[[ Records to use, beginning ]]

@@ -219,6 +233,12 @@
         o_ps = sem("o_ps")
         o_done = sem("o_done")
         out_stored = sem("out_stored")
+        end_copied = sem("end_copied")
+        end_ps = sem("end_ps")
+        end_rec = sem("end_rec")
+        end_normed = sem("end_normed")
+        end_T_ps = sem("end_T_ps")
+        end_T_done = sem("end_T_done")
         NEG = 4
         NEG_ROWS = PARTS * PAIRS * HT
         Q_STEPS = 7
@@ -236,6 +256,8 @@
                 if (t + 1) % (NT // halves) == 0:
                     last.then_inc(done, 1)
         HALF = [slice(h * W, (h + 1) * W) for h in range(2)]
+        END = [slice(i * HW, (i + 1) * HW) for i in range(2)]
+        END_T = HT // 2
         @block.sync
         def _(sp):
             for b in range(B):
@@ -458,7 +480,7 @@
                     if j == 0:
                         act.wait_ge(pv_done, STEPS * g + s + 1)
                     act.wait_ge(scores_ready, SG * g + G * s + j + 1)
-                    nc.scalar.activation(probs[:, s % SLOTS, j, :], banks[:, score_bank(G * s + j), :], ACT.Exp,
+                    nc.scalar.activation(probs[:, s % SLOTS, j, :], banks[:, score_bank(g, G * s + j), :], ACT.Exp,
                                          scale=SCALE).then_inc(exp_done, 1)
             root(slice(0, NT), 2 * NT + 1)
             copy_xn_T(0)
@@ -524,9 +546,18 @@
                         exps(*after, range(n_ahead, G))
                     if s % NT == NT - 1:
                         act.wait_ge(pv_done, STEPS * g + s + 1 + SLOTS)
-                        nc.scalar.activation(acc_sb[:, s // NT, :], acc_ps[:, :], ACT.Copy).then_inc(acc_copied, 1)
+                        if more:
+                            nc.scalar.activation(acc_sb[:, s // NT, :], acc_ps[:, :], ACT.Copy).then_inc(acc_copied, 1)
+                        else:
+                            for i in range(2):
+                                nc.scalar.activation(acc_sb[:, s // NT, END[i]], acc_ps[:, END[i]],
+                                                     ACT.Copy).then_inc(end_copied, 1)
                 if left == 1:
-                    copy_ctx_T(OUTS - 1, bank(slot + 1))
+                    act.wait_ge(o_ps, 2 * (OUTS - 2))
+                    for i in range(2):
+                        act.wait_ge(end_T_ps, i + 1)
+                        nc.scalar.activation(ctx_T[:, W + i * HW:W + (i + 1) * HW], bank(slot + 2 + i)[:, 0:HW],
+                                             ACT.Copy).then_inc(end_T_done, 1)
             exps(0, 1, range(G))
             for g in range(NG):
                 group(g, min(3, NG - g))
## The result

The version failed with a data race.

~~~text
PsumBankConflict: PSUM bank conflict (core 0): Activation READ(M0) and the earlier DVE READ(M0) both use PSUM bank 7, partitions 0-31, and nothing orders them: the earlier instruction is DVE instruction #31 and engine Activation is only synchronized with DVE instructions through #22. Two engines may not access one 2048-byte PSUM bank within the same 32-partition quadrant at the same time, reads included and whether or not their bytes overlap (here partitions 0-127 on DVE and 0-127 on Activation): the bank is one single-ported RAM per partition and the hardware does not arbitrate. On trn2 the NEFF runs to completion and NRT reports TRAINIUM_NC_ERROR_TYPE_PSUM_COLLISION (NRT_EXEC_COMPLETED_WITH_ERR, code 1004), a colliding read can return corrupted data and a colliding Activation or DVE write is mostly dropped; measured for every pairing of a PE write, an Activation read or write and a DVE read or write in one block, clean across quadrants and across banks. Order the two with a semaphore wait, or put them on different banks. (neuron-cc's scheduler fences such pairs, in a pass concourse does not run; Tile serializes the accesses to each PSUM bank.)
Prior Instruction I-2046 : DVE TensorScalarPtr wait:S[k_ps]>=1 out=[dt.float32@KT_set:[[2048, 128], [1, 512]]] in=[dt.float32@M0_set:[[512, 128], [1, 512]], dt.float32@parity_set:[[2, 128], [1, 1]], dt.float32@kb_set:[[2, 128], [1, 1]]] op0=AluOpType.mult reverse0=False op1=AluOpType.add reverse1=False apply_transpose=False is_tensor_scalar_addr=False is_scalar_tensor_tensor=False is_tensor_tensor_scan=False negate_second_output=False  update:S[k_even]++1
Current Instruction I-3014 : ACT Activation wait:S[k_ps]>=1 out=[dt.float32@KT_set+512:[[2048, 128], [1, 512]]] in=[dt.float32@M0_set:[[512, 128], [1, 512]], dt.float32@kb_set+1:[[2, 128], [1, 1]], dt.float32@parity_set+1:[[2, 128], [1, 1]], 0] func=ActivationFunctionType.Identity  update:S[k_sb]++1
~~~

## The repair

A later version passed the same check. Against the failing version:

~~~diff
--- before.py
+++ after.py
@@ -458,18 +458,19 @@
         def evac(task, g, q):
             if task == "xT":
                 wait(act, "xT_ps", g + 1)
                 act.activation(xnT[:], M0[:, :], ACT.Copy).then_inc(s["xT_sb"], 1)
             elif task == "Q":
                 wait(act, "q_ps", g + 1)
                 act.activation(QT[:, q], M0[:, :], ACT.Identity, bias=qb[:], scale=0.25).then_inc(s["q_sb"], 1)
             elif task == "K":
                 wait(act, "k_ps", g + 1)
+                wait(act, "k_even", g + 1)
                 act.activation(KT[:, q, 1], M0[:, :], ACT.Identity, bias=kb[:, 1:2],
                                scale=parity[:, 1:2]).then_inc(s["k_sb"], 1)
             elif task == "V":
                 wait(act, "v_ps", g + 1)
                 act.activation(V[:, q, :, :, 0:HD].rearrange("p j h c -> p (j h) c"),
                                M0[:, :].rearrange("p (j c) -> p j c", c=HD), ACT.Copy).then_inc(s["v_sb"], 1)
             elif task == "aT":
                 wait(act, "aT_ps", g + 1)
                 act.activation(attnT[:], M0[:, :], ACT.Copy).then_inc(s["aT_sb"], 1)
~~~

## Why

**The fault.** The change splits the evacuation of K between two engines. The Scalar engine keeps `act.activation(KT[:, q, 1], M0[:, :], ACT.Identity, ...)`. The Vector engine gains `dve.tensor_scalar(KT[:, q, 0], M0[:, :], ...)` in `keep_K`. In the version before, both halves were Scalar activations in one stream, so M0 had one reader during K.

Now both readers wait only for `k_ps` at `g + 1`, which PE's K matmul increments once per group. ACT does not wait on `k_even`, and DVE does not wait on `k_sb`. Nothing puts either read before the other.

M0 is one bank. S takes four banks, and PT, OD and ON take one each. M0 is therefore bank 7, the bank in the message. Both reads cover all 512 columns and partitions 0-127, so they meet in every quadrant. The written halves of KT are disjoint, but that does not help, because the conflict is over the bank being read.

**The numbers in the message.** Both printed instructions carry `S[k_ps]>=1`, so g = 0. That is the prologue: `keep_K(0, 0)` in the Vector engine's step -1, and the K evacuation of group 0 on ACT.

[[ Records to use, end ]]

Your assignment =>
Make a word-for-word copy of the records.

Answer below =>
@@ -219,6 +233,12 @@
         o_ps = sem("o_ps")
         o_done = sem("o_done")
         out_stored = sem("out_stored")
+        end_copied = sem("end_copied")
+        end_ps = sem("end_ps")
+        end_rec = sem("end_rec")
+        end_normed = sem("end_normed")
+        end_T_ps = sem("end_T_ps")
+        end_T_done = sem("end_T_done")
         NEG = 4
         NEG_ROWS = PARTS * PAIRS * HT
         Q_STEPS = 7
@@ -236,6 +256,8 @@
                 if (t + 1) % (NT // halves) == 0:
                     last.then_inc(done, 1)
         HALF = [slice(h * W, (h + 1) * W) for h in range(2)]
+        END = [slice(i * HW, (i + 1) * HW) for i in range(2)]
+        END_T = HT // 2
         @block.sync
         def _(sp):
             for b in range(B):
@@ -458,7 +480,7 @@
                     if j == 0:
                         act.wait_ge(pv_done, STEPS * g + s + 1)
                     act.wait_ge(scores_ready, SG * g + G * s + j + 1)
-                    nc.scalar.activation(probs[:, s % SLOTS, j, :], banks[:, score_bank(G * s + j), :], ACT.Exp,
+                    nc.scalar.activation(probs[:, s % SLOTS, j, :], banks[:, score_bank(g, G * s + j), :], ACT.Exp,
                                          scale=SCALE).then_inc(exp_done, 1)
             root(slice(0, NT), 2 * NT + 1)
             copy_xn_T(0)
@@ -524,9 +546,18 @@
                         exps(*after, range(n_ahead, G))
                     if s % NT == NT - 1:
                         act.wait_ge(pv_done, STEPS * g + s + 1 + SLOTS)
-                        nc.scalar.activation(acc_sb[:, s // NT, :], acc_ps[:, :], ACT.Copy).then_inc(acc_copied, 1)
+                        if more:
+                            nc.scalar.activation(acc_sb[:, s // NT, :], acc_ps[:, :], ACT.Copy).then_inc(acc_copied, 1)
+                        else:
+                            for i in range(2):
+                                nc.scalar.activation(acc_sb[:, s // NT, END[i]], acc_ps[:, END[i]],
+                                                     ACT.Copy).then_inc(end_copied, 1)
                 if left == 1:
-                    copy_ctx_T(OUTS - 1, bank(slot + 1))
+                    act.wait_ge(o_ps, 2 * (OUTS - 2))
+                    for i in range(2):
+                        act.wait_ge(end_T_ps, i + 1)
+                        nc.scalar.activation(ctx_T[:, W + i * HW:W + (i + 1) * HW], bank(slot + 2 + i)[:, 0:HW],
+                                             ACT.Copy).then_inc(end_T_done, 1)
             exps(0, 1, range(G))
             for g in range(NG):
                 group(g, min(3, NG - g))
## The result

The version failed with a data race.

~~~text
PsumBankConflict: PSUM bank conflict (core 0): Activation READ(M0) and the earlier DVE READ(M0) both use PSUM bank 7, partitions 0-31, and nothing orders them: the earlier instruction is DVE instruction #31 and engine Activation is only synchronized with DVE instructions through #22. Two engines may not access one 2048-byte PSUM bank within the same 32-partition quadrant at the same time, reads included and whether or not their bytes overlap (here partitions 0-127 on DVE and 0-127 on Activation): the bank is one single-ported RAM per partition and the hardware does not arbitrate. On trn2 the NEFF runs to completion and NRT reports TRAINIUM_NC_ERROR_TYPE_PSUM_COLLISION (NRT_EXEC_COMPLETED_WITH_ERR, code 1004), a colliding read can return corrupted data and a colliding Activation or DVE write is mostly dropped; measured for every pairing of a PE write, an Activation read or write and a DVE read or write in one block, clean across quadrants and across banks. Order the two with a semaphore wait, or put them on different banks. (neuron-cc's scheduler fences such pairs, in a pass concourse does not run; Tile serializes the accesses to each PSUM bank.)
Prior Instruction I-2046 : DVE TensorScalarPtr wait:S[k_ps]>=1 out=[dt.float32@KT_set:[[2048, 128], [1, 512]]] in=[dt.float32@M0_set:[[512, 128], [1, 512]], dt.float32@parity_set:[[2, 128], [1, 1]], dt.float32@kb_set:[[2, 128], [1, 1]]] op0=AluOpType.mult reverse0=False op1=AluOpType.add reverse1=False apply_transpose=False is_tensor_scalar_addr=False is_scalar_tensor_tensor=False is_tensor_tensor_scan=False negate_second_output=False  update:S[k_even]++1
Current Instruction I-3014 : ACT Activation wait:S[k_ps]>=1 out=[dt.float32@KT_set+512:[[2048, 128], [1, 512]]] in=[dt.float32@M0_set:[[512, 128], [1, 512]], dt.float32@kb_set+1:[[2, 128], [1, 1]], dt.float32@parity_set+1:[[2, 128], [1, 1]], 0] func=ActivationFunctionType.Identity  update:S[k_sb]++1
~~~

## The repair

A later version passed the same check. Against the failing version:

~~~diff
--- before.py
+++ after.py
@@ -458,18 +458,19 @@
         def evac(task, g, q):
             if task == "xT":
                 wait(act, "xT_ps", g + 1)
                 act.activation(xnT[:], M0[:, :], ACT.Copy).then_inc(s["xT_sb"], 1)
             elif task == "Q":
                 wait(act, "q_ps", g + 1)
                 act.activation(QT[:, q], M0[:, :], ACT.Identity, bias=qb[:], scale=0.25).then_inc(s["q_sb"], 1)
             elif task == "K":
                 wait(act, "k_ps", g + 1)
+                wait(act, "k_even", g + 1)
                 act.activation(KT[:, q, 1], M0[:, :], ACT.Identity, bias=kb[:, 1:2],
                                scale=parity[:, 1:2]).then_inc(s["k_sb"], 1)
             elif task == "V":
                 wait(act, "v_ps", g + 1)
                 act.activation(V[:, q, :, :, 0:HD].rearrange("p j h c -> p (j h) c"),
                                M0[:, :].rearrange("p (j c) -> p j c", c=HD), ACT.Copy).then_inc(s["v_sb"], 1)
             elif task == "aT":
                 wait(act, "aT_ps", g + 1)
                 act.activation(attnT[:], M0[:, :], ACT.Copy).then_inc(s["aT_sb"], 1)
~~~

## Why

**The fault.** The change splits the evacuation of K between two engines. The Scalar engine keeps `act.activation(KT[:, q, 1], M0[:, :], ACT.Identity, ...)`. The Vector engine gains `dve.tensor_scalar(KT[:, q, 0], M0[:, :], ...)` in `keep_K`. In the version before, both halves were Scalar activations in one stream, so M0 had one reader during K.

Now both readers wait only for `k_ps` at `g + 1`, which PE's K matmul increments once per group. ACT does not wait on `k_even`, and DVE does not wait on `k_sb`. Nothing puts either read before the other.

M0 is one bank. S takes four banks, and PT, OD and ON take one each. M0 is therefore bank 7, the bank in the message. Both reads cover all 512 columns and partitions 0-127, so they meet in every quadrant. The written halves of KT are disjoint, but that does not help, because the conflict is over the bank being read.

**The numbers in the message.** Both printed instructions carry `S[k_ps]>=1`, so g = 0. That is the prologue: `keep_K(0, 0)` in the Vector engine's step -1, and the K evacuation of group 0 on ACT.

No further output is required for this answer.